The main onus lies on the EU, if only because they are the dominant negotiating partner, and the British are simply in no condition to help themselves. There is a natural tendency in Brussels to think that the UK government has stoked the coming crisis by its own stupidity and/or cowardice in not preparing Parliament or the people for the reality of Brexit. But complete rigidity on the European side will only result in break-down of the talks – and likely May’s defenestration. As the best UK Prime Minister Europe could currently hope for, they must help her sugar-coat the very bitter pills the Brits are going to have to swallow with a few small wins.
Specifically, the EU should back off their unreasonable demands for extraterritorial jurisdiction of the ECJ even once the UK has left the EU and completed the transition, whether on EU citizens’ rights or on resolving disputes arising from the new treaties. The Brits will not settle for less than a new joint court, nor should they.
A way should also be found to allow the UK to (attempt to) set up new trade deals with third countries during the transition. And Brussels must stop pouring cold water on the British hope of achieving a trade relationship which is ‘deeper and more special’ than the recent EU deal with Canada. The EU argue that ‘most favoured nation’ provisions in their extant trade deals mean that, if they agreed something better with the UK, they would have to go back and offer the same benefits to other partners. But if that were inescapable, then the history of EU trade negotiations would have been an impossible process of constantly rewriting earlier trade deals to incorporate new features from the latest agreement.

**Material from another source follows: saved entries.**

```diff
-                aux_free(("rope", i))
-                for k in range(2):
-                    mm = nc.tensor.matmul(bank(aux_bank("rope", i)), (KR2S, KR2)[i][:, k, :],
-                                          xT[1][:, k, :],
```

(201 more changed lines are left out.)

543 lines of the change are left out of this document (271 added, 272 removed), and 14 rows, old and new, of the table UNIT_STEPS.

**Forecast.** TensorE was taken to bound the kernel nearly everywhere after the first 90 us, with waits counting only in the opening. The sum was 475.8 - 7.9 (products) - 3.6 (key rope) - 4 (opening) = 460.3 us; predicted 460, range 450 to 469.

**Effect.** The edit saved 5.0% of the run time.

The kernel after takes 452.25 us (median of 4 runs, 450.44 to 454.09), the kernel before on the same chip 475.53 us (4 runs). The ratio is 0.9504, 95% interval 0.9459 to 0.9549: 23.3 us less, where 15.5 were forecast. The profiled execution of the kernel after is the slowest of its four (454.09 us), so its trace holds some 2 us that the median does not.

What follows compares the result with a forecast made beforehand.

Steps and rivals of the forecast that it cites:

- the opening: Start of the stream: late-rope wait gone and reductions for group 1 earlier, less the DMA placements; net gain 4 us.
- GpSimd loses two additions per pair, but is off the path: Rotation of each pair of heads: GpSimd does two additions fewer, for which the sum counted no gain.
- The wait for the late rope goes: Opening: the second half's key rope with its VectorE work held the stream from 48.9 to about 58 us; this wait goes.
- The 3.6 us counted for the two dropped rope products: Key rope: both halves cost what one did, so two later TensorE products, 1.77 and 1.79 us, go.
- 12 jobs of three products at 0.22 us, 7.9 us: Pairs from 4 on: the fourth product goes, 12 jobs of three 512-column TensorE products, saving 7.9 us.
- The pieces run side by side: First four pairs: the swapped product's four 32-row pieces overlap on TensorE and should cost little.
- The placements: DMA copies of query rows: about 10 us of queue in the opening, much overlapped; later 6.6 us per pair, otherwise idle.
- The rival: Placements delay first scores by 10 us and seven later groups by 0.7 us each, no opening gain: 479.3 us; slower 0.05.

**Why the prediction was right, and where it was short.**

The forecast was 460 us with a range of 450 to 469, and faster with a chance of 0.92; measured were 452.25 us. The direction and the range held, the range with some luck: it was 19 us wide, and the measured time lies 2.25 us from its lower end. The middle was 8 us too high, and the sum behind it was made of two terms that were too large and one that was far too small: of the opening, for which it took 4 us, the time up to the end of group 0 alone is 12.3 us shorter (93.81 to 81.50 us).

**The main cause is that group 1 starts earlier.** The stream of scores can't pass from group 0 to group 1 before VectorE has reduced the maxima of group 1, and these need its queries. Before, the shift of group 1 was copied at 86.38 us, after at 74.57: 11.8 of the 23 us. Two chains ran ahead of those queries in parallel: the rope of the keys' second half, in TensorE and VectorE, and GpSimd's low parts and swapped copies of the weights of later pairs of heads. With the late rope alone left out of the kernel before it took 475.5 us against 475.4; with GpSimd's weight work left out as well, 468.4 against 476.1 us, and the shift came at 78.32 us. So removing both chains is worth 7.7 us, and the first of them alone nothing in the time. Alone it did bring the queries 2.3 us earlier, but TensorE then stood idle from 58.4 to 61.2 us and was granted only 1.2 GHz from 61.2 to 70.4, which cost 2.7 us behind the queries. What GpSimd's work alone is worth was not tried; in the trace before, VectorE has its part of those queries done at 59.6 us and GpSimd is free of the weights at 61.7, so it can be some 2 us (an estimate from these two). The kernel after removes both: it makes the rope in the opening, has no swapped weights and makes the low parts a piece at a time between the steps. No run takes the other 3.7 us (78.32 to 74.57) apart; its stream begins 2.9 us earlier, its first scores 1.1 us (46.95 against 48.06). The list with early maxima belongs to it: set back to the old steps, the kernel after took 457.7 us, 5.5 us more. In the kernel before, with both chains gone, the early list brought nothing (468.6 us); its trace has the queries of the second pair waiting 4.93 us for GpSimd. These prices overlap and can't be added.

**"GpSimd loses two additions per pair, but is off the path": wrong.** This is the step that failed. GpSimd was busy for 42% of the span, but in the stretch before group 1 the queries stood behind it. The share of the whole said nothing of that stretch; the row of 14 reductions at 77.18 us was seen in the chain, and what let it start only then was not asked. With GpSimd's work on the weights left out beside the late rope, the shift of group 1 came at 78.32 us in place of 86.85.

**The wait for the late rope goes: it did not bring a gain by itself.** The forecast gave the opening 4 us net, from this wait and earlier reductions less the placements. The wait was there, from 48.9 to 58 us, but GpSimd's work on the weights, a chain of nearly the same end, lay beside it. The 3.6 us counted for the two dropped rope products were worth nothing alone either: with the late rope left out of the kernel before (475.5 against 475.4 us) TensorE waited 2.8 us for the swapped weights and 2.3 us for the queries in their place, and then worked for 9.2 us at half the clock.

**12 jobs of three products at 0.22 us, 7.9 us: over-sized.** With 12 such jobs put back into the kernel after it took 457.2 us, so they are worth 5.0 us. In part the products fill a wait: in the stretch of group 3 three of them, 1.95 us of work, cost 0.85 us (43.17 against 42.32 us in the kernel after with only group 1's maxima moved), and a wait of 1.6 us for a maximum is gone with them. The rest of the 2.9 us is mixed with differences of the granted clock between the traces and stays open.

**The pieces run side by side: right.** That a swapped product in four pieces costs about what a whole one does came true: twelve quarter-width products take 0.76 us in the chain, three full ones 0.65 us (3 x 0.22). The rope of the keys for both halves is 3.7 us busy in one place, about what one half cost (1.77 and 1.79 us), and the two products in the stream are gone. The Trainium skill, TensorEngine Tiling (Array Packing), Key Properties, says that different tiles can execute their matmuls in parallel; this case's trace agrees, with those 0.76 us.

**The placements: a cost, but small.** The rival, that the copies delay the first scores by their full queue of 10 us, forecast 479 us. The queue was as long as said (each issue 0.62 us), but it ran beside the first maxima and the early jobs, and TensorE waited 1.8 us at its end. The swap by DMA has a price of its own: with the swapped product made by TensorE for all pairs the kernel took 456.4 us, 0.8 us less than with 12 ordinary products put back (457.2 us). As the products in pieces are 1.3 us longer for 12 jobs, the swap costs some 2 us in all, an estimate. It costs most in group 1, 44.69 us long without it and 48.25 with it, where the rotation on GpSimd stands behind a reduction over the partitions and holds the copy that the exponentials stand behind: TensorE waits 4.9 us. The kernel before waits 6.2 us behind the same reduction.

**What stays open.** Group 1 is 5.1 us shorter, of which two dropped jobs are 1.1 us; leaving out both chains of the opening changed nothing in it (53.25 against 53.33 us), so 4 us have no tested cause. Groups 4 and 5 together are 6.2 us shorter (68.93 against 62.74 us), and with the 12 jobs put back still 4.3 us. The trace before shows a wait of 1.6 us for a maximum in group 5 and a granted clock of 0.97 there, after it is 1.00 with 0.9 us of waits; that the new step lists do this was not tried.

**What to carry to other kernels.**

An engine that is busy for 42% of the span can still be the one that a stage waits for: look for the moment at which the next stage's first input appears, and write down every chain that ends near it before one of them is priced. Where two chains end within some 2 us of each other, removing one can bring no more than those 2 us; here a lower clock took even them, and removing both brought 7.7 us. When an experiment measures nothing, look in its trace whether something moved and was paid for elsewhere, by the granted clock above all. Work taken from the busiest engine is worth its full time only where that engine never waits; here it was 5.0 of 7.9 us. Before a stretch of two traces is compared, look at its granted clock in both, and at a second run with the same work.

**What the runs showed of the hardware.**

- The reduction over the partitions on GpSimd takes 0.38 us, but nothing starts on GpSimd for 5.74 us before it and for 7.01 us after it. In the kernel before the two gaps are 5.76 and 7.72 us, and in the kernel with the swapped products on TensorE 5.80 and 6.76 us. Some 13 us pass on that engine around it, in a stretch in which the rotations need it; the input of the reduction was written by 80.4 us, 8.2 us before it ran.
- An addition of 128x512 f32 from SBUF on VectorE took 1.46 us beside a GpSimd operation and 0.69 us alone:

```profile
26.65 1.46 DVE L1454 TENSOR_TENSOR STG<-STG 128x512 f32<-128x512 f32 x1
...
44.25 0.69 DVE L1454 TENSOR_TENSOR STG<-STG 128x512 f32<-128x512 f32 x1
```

May will need ‘victories’ on these and no doubt other points if she is to stand any chance of keeping the show on the road. For her part, she must stop feeding the domestic illusion that Britain, qua Great Power, is indispensable to the EU in the wider world. Our EU partners are well aware of the quality of our diplomacy and our armed forces. But they are equally aware that our attitude to initiatives like European defence has been consistently negative and obstructive, and few Europeans see the UK as such an indispensable partner that it must be found a privileged seat in the EU’s defence and foreign policy councils after Brexit.
Finally, both sides could help themselves with turning the spotlight towards those areas of the current relationship where mutual benefit is uncontested, and where there is a real need to put in place successor arrangements that prevent any hiatus. Research is one such area. Another is domestic security and counter-terrorism. Here, the proposal put forward by the UK for a specific treaty to provide a “comprehensive framework for future security, law enforcement and criminal justice cooperation” deserves to be taken up.
December’s crunch will be one of many junctures at which the Brexit talks could fail in the coming months, with Britain crashing out of the EU with no deal. Sensible politicians and officials on both sides of the Channel have little option but to believe that Theresa May understands how catastrophic this would be, and that she will remain in office long enough to outmanoeuvre the Brexiteer arsonists. Each side needs to contain its frustration, help the other where it can, and prioritise the aspects of negotiations where real win-win solutions are both possible and important.
Both sides should remember that, though divorces almost inevitably turn bitter, the best antidote is to try to keep at the forefront of the mind the interests of the children. Britain’s young people voted for Remain. They and their European contemporaries are going to need each other in the future.